Step4: Create Analytical dataset in SAP Datasphere to join live SAP and non-SAP(Databricks) data into one unified semantic model.
STEP 5: Connect to this Analytical unified data model live from SAP Analytics Cloud and create visualizations that help illustrate quick business insights.
STEP1: Identify the source delta lake data in Databricks.
- For this blog, we will federate IoT data from Databricks delta lake and combine it with product master data from SAP sources.
STEP 2: Prepare to connect Databricks to SAP Datasphere.
- Go to your Databricks SQL Warehouse, Connection details tab as shown below and copy the jdbc url.
2. Go to User settings–>Generate New Token, Copy & note the token.
3. Rewrite the above JDBC string that we got in Step1, removing the uid and PWD parameters and adding the 2 new as shown below (IgnoreTransactions and UseNativeQuery)
STEP 3 : Connect Databricks as a source in SAP Datasphere:
Pre-Requisites: Data Provisioning Agent is installed and connected to SAP Datasphere. Make sure the DP Agent system can talk to the Databricks cluster.
- Download the latest Databricks jdbc driver copied to camel/lib directory .
- Restart the DP agent.
- Make sure CamelJDBCAdapter is registered and turned on in SAP Datasphere by following this help.
- In DWC Connections create a Generic JDBC connection and enter the details as shown below filling in the jdbc url we formed earlier.
Username : token
Password: <use the token we copied earlier from databricks user settings>
5. Create a remote table in SAP Datasphere databuilder for a Databricks table and preview to check if data loads.
STEP 4: Create Analytical dataset in SAP Datasphere to join live SAP and non-SAP(Databricks) data into one unified semantic model .
You can see the live query push downs happening at the Databricks compute cluster from the Log4j logs when data is previewed in SAP Datasphere models.
STEP 5: Connect to this Analytical unified data model live from SAP Analytics Cloud and create visualizations that illustrate quick business insights.
For example, the dashboard below shows real time truck and shipment status for customer shipments. The live IoT data from Databricks delta lake that holds the real-time truck data is federated and combined with customer and shipment master data from SAP systems into a unified model used for efficient and real-time analytics.
We hope this quick tutorial helps you in your data journeys and exploring the exciting new features available in SAP Datasphere. We’d love to get your thoughts & opinions. So please leave us a comment below. And don’t forget to give us a like too if you found this blog especially useful! Thanks for reading!

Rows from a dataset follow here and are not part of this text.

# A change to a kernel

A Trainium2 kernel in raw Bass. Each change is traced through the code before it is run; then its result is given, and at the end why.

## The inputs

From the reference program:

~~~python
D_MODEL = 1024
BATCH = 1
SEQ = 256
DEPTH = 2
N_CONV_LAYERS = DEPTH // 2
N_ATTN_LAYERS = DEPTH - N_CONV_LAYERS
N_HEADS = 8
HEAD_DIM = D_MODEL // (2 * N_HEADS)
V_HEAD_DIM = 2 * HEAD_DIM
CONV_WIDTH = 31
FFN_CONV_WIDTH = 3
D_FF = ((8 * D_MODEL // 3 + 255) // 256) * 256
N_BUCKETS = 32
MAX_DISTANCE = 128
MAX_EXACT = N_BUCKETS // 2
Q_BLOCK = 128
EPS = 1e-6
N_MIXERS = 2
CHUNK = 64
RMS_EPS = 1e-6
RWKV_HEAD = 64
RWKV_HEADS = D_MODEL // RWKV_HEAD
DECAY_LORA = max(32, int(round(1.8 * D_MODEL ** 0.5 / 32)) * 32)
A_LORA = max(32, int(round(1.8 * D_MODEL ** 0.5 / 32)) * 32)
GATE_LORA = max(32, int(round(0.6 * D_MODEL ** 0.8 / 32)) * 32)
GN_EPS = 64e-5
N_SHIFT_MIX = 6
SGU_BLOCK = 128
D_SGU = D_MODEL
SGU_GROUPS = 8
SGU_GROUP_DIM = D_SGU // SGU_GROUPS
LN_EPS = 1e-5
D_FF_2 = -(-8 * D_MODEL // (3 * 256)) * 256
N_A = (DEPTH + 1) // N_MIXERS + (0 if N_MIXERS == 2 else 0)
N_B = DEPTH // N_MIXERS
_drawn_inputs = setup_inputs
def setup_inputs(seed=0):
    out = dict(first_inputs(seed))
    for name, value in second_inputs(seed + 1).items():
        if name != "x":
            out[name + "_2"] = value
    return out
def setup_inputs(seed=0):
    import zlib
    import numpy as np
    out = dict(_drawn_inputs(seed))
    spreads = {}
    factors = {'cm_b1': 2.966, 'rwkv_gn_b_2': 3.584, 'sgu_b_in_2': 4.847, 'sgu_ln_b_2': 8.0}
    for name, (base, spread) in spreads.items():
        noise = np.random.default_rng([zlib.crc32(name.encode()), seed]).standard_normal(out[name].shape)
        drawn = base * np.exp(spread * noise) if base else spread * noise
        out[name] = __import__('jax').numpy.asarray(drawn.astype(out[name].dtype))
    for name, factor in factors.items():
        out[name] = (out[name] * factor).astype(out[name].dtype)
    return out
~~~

Please read our next blog here to learn about how FedML-Databricks library can be used to federate live data from SAP Datasphere’s unified semantic data models for doing machine learning on Databricks platform.
Many thanks to Databricks team for their support and collaboration in validating this architecture – Itai Weiss, Awez Syed, Qi Su, Felix Mutzl and Catherine Fan. Thanks to SAP team members, for their contribution towards this architecture – Akash Amarendra, Karishma Kapur, Ran Bian, Sandesh Shinde, and to Sivakumar N and Anirban Majumdar for support and guidance.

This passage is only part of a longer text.